Data excerpts -

--------

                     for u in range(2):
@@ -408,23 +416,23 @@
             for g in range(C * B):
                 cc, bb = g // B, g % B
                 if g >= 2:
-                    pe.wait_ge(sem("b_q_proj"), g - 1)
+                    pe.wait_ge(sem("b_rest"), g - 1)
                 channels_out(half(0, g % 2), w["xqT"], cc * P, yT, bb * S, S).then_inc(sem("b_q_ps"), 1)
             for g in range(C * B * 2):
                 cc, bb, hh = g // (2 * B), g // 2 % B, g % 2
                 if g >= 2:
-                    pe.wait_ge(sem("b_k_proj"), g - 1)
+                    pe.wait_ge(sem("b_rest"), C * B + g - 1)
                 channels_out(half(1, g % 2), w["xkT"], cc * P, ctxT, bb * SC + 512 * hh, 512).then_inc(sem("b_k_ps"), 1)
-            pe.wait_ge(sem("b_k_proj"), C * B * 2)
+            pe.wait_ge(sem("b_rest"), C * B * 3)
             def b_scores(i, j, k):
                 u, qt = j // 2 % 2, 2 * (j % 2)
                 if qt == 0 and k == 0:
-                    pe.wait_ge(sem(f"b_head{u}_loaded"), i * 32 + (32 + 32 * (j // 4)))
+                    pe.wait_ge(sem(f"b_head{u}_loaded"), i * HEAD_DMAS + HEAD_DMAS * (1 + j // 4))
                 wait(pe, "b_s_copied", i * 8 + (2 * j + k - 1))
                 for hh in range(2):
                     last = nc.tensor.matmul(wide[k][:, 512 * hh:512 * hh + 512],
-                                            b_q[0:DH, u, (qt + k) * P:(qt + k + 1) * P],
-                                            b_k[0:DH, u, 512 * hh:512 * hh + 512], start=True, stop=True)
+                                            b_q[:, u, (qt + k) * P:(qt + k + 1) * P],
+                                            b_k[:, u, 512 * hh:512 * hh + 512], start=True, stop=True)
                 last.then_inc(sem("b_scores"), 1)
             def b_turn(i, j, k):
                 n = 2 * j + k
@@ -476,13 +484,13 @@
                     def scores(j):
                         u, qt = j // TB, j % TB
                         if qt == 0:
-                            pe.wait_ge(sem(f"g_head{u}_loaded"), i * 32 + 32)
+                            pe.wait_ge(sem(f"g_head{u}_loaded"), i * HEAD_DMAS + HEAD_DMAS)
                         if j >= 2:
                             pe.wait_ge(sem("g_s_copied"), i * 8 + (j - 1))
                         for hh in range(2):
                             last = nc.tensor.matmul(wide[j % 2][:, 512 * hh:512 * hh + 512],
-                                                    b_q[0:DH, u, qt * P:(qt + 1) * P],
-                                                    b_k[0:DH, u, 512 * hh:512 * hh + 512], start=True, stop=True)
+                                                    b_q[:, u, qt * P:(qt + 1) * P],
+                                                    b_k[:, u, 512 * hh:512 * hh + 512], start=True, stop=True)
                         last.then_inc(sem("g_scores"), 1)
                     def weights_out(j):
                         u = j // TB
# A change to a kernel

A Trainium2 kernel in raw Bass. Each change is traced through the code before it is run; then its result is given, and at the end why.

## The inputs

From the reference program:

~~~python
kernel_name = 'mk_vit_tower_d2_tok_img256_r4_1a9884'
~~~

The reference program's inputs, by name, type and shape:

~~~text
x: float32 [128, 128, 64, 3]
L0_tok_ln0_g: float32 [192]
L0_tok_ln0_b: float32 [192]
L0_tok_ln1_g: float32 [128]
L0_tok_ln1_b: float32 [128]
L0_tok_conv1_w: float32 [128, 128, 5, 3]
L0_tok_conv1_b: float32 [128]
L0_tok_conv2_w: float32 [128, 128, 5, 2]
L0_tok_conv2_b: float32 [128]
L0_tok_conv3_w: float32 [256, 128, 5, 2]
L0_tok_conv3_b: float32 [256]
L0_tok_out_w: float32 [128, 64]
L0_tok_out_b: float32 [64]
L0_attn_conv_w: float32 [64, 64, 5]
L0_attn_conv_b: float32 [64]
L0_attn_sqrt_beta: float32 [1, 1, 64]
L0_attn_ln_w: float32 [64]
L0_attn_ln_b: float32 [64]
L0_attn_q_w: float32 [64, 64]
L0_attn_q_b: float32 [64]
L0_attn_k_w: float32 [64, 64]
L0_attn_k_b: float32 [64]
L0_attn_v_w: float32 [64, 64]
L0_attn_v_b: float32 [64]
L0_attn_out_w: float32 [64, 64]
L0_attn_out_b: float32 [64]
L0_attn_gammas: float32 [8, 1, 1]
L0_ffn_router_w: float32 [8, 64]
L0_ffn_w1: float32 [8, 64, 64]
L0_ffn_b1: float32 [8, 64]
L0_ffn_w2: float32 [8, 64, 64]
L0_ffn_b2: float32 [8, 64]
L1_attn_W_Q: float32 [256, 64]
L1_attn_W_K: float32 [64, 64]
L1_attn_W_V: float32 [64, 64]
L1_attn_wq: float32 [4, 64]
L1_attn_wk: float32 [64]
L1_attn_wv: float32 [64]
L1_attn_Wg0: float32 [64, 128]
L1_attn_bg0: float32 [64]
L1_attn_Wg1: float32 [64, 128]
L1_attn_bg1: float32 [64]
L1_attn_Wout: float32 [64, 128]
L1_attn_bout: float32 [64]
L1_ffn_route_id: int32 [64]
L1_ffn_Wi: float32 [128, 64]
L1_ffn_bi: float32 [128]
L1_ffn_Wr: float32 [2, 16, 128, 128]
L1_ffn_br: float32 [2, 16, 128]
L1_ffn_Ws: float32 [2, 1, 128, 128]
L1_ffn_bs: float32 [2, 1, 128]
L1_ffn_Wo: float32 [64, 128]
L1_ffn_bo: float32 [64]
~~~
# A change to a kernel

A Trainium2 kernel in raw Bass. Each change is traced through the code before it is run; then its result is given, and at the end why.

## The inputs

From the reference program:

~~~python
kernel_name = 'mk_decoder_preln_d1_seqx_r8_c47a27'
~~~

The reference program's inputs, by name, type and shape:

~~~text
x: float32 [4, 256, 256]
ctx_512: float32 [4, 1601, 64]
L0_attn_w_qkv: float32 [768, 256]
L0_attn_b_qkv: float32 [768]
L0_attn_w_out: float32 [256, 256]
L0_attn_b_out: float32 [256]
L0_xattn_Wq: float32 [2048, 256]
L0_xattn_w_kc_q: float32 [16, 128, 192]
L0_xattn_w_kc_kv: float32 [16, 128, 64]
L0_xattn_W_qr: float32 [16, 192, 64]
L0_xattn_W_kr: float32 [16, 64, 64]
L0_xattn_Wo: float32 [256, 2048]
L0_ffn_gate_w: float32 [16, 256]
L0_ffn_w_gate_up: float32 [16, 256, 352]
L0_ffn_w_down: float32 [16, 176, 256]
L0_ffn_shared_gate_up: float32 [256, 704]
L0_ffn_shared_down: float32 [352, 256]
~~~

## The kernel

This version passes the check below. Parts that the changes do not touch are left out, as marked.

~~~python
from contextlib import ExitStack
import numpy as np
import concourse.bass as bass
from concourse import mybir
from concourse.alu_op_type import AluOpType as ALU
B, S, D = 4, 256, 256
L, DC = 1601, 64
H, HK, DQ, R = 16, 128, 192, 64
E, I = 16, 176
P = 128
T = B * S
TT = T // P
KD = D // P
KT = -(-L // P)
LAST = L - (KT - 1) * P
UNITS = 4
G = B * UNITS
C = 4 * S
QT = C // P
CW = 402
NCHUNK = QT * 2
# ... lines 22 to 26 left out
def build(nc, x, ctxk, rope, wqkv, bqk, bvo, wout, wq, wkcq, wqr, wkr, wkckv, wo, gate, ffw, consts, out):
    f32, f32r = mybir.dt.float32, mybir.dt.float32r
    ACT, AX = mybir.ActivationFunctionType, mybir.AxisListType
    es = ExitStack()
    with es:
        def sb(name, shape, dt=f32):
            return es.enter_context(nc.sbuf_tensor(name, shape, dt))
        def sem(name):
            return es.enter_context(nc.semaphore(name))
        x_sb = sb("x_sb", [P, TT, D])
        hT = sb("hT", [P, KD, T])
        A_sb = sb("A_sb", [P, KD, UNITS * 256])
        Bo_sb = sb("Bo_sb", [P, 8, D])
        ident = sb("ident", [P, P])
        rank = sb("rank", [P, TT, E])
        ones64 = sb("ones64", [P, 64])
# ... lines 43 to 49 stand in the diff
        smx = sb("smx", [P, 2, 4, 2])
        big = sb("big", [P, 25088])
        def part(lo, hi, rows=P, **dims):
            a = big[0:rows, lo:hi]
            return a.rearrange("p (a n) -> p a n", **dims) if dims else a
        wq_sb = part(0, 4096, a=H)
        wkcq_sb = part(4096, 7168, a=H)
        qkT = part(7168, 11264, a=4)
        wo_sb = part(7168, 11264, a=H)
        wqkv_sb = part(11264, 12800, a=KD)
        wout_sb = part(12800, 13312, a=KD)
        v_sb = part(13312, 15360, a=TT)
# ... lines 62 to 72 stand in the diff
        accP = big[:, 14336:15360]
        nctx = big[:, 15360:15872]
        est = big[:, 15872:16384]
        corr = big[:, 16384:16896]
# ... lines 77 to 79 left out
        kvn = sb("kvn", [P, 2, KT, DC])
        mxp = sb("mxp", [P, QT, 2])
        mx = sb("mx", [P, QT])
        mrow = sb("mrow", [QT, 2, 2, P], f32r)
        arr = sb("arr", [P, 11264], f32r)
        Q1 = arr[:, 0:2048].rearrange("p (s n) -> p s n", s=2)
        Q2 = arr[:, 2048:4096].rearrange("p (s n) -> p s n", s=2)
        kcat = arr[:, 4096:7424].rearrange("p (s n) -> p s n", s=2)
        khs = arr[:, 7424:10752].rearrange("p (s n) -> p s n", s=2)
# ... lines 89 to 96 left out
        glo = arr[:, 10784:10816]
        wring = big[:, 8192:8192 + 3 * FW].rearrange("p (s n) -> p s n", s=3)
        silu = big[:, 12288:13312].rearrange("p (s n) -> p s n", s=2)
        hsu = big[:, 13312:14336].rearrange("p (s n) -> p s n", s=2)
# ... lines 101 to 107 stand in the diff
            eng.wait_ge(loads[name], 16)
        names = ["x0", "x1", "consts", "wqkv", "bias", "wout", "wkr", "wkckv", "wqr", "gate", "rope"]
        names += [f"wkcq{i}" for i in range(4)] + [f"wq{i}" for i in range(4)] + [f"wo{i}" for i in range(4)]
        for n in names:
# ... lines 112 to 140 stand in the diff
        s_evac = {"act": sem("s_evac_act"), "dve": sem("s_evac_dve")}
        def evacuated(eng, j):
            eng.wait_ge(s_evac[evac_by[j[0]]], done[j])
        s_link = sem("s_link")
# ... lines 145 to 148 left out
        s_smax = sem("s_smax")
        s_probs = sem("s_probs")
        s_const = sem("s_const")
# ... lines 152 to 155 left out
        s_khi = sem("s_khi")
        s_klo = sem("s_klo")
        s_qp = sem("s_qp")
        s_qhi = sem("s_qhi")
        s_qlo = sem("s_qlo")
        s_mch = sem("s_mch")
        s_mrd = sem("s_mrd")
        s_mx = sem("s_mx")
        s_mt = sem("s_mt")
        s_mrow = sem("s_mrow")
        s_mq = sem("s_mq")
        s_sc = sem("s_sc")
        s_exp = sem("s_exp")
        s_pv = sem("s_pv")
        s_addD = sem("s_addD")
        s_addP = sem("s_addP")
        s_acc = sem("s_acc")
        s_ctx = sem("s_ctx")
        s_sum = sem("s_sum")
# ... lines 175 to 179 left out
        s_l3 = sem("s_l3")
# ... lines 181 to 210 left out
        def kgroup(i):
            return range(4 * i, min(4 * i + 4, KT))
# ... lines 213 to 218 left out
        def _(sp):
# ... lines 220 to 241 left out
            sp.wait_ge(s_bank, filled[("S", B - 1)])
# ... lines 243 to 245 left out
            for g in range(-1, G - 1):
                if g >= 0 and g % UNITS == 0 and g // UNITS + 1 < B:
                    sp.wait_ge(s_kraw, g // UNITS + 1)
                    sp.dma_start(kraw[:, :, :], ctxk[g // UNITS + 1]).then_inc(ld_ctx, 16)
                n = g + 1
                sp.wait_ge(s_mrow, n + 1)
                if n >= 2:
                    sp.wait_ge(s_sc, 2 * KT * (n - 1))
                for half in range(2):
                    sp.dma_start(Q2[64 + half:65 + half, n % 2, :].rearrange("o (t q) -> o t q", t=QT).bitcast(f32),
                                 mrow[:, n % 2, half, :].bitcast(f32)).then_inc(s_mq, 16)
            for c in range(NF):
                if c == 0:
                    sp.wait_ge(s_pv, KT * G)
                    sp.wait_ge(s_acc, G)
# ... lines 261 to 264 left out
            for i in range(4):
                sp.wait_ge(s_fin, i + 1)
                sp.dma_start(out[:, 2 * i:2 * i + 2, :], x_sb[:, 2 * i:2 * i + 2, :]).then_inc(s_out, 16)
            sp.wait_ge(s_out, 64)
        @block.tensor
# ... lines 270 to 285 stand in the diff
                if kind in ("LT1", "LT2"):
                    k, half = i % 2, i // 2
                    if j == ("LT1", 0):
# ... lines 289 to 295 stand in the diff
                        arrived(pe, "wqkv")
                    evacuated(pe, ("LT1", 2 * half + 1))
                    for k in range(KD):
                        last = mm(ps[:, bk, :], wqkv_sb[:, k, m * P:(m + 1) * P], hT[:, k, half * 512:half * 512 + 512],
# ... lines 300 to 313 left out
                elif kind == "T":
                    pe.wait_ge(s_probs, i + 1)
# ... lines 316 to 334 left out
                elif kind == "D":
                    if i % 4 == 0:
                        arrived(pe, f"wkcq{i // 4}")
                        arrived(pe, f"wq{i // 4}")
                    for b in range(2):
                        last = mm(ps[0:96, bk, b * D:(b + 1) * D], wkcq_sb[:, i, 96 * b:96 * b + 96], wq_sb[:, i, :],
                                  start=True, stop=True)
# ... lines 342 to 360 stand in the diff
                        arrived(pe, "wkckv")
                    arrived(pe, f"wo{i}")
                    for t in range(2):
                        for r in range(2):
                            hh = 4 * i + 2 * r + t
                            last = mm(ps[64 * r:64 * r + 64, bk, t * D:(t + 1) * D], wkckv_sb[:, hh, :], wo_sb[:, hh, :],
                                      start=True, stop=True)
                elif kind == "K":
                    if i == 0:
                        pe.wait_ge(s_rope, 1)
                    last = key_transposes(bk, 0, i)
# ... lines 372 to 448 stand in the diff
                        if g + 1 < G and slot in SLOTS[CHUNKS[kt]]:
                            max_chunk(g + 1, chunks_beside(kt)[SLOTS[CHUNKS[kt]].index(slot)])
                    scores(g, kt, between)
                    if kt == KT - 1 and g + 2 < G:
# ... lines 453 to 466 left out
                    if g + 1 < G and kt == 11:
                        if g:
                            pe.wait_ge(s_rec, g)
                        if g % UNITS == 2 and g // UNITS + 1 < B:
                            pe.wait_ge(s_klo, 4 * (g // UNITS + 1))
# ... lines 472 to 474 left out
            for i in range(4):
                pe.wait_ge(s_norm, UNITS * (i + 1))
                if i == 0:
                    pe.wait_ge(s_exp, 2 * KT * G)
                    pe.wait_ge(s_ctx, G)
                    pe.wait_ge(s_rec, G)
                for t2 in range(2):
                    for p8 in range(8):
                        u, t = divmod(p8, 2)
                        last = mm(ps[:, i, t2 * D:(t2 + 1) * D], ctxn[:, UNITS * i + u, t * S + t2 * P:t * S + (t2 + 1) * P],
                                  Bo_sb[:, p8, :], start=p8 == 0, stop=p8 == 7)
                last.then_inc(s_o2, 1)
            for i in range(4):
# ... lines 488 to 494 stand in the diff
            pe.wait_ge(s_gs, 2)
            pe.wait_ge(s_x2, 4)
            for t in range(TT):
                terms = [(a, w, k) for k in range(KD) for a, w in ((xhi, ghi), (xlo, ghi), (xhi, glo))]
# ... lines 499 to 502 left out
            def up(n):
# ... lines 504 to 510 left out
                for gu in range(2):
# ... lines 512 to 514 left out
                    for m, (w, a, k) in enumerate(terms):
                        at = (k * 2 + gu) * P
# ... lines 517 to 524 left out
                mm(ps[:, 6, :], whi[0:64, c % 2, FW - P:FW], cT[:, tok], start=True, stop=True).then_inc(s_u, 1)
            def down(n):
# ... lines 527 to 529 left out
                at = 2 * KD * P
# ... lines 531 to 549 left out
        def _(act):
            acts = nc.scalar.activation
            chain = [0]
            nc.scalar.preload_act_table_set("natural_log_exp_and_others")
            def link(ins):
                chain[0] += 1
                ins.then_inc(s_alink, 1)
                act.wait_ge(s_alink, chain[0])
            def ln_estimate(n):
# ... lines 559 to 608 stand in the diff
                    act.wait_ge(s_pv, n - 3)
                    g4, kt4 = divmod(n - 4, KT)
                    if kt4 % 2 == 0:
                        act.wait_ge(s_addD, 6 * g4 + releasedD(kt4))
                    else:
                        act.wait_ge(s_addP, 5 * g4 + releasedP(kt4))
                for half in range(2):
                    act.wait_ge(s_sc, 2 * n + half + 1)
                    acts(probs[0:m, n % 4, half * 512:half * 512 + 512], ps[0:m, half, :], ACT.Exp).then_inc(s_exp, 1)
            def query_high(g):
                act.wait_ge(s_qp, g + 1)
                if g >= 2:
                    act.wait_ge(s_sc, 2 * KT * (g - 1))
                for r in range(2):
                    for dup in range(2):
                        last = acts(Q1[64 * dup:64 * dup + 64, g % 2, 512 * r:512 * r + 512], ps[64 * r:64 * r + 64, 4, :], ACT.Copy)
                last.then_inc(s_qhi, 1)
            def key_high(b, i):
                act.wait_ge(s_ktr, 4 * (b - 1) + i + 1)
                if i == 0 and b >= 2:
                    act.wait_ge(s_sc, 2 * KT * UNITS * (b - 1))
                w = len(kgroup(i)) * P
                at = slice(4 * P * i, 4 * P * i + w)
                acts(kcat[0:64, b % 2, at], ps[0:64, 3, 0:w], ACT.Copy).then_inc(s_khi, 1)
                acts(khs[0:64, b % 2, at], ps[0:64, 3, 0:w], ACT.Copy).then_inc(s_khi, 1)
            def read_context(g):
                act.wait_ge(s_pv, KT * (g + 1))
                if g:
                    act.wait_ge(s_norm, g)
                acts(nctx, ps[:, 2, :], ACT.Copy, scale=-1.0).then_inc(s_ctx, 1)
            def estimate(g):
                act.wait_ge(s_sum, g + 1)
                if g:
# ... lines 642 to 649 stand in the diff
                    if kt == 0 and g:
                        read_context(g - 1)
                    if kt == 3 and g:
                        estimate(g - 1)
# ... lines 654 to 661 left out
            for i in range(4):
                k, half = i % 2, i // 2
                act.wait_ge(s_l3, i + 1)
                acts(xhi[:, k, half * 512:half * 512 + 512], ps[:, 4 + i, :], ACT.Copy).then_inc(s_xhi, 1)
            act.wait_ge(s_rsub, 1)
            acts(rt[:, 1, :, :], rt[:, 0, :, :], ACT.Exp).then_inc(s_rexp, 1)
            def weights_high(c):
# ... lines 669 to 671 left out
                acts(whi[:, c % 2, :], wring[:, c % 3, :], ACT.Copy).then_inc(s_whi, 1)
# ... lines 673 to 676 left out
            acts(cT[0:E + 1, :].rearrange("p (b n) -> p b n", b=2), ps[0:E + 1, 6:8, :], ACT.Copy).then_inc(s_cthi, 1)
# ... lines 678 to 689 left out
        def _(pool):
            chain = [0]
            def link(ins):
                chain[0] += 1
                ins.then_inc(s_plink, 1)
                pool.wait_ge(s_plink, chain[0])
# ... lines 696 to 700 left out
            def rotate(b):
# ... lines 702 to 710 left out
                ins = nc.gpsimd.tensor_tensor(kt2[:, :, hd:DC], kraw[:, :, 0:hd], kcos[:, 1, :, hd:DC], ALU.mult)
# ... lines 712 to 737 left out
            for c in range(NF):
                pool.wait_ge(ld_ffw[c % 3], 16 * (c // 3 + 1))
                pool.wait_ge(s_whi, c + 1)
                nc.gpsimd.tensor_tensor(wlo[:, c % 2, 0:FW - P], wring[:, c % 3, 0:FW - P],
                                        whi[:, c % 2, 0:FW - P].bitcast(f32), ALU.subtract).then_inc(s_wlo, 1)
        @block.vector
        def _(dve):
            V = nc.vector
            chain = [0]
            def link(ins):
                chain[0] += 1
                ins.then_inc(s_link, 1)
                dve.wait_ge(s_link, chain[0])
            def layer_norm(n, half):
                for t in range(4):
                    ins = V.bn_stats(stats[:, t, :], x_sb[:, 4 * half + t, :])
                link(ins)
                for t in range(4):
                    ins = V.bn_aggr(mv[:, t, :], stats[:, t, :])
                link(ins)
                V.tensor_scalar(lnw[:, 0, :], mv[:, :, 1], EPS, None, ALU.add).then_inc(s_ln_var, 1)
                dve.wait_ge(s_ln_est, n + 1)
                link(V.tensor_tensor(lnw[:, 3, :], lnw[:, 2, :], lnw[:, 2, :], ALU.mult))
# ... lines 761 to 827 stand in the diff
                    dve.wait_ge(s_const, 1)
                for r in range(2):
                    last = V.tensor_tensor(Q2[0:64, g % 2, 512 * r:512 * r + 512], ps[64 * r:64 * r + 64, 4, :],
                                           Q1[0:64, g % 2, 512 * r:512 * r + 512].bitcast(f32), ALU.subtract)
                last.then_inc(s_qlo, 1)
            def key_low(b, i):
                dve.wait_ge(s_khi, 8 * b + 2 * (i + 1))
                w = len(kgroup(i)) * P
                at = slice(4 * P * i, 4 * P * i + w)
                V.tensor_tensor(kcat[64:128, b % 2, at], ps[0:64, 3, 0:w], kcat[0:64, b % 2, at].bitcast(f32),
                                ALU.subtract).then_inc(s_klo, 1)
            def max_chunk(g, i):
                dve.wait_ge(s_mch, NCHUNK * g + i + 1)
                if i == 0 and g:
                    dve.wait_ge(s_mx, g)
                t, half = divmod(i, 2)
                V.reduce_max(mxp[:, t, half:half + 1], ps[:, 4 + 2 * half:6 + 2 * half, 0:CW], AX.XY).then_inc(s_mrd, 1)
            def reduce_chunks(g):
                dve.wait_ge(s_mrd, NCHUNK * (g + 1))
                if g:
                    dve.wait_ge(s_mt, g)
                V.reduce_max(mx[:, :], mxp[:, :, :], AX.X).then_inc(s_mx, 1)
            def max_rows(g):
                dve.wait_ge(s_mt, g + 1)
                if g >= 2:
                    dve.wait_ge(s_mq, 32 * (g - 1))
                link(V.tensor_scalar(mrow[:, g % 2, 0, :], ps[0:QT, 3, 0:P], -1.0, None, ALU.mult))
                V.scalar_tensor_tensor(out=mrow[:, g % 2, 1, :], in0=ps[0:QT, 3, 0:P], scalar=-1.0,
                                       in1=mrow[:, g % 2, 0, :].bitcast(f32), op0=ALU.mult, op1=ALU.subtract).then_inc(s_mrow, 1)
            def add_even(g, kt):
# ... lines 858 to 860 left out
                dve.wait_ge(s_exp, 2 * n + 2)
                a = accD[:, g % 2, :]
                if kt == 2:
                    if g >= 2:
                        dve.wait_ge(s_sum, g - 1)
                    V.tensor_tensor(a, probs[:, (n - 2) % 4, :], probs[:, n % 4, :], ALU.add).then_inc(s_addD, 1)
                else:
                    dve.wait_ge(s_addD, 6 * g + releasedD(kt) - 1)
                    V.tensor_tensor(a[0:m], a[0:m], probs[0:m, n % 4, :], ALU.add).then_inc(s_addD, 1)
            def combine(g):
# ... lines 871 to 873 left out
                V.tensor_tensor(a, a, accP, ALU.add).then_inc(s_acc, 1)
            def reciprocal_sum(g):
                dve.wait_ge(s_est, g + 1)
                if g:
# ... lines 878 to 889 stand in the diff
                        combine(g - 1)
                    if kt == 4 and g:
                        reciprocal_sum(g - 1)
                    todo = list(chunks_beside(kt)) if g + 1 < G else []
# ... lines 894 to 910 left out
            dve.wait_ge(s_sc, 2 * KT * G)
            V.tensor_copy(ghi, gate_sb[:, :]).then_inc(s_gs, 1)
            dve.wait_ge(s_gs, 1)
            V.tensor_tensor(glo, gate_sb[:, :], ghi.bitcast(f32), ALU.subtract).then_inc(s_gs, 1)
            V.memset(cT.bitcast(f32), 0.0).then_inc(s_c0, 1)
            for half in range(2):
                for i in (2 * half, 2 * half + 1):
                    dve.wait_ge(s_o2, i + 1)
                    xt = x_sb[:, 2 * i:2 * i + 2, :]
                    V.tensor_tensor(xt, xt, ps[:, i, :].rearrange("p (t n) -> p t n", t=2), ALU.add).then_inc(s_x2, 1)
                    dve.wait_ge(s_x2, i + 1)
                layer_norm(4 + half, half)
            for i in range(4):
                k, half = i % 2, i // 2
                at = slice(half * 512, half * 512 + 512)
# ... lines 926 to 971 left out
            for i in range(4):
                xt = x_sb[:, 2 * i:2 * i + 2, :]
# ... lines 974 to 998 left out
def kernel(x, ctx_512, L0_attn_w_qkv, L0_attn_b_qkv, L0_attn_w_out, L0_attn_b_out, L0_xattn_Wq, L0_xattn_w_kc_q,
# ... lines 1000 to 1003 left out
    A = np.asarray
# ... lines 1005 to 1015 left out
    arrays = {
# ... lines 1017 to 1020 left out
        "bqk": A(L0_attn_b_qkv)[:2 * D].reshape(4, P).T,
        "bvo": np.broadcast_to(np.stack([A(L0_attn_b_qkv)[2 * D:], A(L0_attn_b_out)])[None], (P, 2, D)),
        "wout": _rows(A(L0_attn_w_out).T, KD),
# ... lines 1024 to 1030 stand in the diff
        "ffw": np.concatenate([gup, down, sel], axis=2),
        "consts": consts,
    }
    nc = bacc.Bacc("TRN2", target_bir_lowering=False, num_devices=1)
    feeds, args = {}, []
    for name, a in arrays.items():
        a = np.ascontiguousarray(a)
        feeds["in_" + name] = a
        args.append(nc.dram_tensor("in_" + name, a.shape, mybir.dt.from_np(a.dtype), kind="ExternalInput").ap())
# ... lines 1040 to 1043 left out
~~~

--------

Activity - What you return should be exactly the lines above, starting at the one with "L0_xattn_W_kr: float32 [16, 64, 64]" and ending at the one with "## The kernel", and nothing else.

Solution -
L0_xattn_W_kr: float32 [16, 64, 64]
L0_xattn_Wo: float32 [256, 2048]
L0_ffn_gate_w: float32 [16, 256]
L0_ffn_w_gate_up: float32 [16, 256, 352]
L0_ffn_w_down: float32 [16, 176, 256]
L0_ffn_shared_gate_up: float32 [256, 704]
L0_ffn_shared_down: float32 [352, 256]
~~~

## The kernel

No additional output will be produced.